=== Exercise data ===

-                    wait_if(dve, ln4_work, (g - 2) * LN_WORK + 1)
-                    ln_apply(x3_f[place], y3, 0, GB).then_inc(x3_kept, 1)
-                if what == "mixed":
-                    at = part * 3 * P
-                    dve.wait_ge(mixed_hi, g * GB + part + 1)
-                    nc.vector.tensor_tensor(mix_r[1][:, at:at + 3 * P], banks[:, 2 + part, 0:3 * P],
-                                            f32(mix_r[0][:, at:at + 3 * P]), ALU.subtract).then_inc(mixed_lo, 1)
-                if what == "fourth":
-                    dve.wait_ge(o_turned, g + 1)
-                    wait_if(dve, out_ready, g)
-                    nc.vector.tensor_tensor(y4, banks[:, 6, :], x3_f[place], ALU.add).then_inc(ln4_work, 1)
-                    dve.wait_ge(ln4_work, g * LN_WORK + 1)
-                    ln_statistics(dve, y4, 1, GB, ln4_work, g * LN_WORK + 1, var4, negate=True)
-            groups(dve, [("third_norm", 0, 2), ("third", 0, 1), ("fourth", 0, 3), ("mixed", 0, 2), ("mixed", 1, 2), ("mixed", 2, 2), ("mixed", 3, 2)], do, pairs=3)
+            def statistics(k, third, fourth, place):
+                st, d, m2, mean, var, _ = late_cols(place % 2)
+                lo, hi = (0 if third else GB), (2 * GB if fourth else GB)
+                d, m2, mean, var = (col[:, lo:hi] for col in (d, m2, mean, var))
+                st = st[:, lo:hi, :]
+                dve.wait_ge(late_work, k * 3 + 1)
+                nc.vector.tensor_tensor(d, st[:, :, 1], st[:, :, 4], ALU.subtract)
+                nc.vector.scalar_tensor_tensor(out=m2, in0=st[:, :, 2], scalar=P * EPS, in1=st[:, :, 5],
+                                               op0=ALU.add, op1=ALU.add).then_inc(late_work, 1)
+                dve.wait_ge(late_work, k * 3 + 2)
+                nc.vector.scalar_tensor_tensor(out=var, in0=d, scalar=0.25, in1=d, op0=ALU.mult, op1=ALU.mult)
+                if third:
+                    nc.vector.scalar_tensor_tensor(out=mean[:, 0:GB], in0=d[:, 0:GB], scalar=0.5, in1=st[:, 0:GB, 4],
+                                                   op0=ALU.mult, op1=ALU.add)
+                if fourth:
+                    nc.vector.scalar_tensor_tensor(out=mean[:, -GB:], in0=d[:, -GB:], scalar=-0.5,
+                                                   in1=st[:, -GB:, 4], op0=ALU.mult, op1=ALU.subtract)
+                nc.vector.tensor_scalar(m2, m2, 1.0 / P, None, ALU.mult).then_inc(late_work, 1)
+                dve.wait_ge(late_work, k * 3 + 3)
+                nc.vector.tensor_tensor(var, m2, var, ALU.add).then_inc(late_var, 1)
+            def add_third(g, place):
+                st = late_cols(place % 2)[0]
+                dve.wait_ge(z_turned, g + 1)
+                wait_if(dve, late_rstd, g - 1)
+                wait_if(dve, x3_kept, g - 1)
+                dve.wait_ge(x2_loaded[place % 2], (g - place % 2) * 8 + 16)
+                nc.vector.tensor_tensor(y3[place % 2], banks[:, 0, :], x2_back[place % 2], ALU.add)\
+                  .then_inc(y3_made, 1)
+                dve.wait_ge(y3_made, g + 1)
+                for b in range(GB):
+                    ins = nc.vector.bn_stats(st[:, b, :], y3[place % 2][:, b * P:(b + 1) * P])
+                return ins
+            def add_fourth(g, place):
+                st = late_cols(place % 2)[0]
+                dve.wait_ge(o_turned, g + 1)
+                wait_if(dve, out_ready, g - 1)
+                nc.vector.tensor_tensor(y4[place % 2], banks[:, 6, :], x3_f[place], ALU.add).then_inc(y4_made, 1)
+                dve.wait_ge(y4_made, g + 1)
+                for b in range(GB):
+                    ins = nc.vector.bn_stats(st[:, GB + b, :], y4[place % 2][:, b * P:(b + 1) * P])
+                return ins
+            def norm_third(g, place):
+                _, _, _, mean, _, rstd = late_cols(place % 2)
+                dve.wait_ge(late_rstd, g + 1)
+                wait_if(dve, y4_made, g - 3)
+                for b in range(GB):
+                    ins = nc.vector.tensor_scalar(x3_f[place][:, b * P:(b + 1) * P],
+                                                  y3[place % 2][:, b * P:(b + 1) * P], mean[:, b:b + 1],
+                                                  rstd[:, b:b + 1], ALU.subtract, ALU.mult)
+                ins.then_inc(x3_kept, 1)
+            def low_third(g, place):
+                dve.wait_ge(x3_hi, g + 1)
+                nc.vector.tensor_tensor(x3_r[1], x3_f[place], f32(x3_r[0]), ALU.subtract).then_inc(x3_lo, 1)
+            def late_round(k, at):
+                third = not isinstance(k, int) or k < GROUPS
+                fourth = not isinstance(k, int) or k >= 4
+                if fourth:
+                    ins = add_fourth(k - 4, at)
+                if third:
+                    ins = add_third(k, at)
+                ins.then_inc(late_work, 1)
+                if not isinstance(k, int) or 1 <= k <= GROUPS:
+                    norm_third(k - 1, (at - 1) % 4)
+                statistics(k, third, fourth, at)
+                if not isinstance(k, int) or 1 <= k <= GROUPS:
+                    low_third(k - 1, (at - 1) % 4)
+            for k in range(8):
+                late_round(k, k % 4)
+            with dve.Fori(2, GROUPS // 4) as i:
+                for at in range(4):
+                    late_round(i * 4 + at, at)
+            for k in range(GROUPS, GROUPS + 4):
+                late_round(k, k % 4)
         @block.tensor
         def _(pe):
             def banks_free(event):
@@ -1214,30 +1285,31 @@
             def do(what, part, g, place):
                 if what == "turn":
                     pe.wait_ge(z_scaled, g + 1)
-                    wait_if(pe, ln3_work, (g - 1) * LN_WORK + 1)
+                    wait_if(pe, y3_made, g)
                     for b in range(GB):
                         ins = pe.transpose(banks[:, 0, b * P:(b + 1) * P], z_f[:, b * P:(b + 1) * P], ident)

=== Exercise goal ===
Please output the lines of the listing above that fall in the stretch from the one with "nc.vector.tensor_scalar(x3_f[place][:, b *" through the one with "-1214,30 +1285,31 @@", exactly and only those.

=== Exercise result ===
+                    ins = nc.vector.tensor_scalar(x3_f[place][:, b * P:(b + 1) * P],
+                                                  y3[place % 2][:, b * P:(b + 1) * P], mean[:, b:b + 1],
+                                                  rstd[:, b:b + 1], ALU.subtract, ALU.mult)
+                ins.then_inc(x3_kept, 1)
+            def low_third(g, place):
+                dve.wait_ge(x3_hi, g + 1)
+                nc.vector.tensor_tensor(x3_r[1], x3_f[place], f32(x3_r[0]), ALU.subtract).then_inc(x3_lo, 1)
+            def late_round(k, at):
+                third = not isinstance(k, int) or k < GROUPS
+                fourth = not isinstance(k, int) or k >= 4
+                if fourth:
+                    ins = add_fourth(k - 4, at)
+                if third:
+                    ins = add_third(k, at)
+                ins.then_inc(late_work, 1)
+                if not isinstance(k, int) or 1 <= k <= GROUPS:
+                    norm_third(k - 1, (at - 1) % 4)
+                statistics(k, third, fourth, at)
+                if not isinstance(k, int) or 1 <= k <= GROUPS:
+                    low_third(k - 1, (at - 1) % 4)
+            for k in range(8):
+                late_round(k, k % 4)
+            with dve.Fori(2, GROUPS // 4) as i:
+                for at in range(4):
+                    late_round(i * 4 + at, at)
+            for k in range(GROUPS, GROUPS + 4):
+                late_round(k, k % 4)
         @block.tensor
         def _(pe):
             def banks_free(event):
@@ -1214,30 +1285,31 @@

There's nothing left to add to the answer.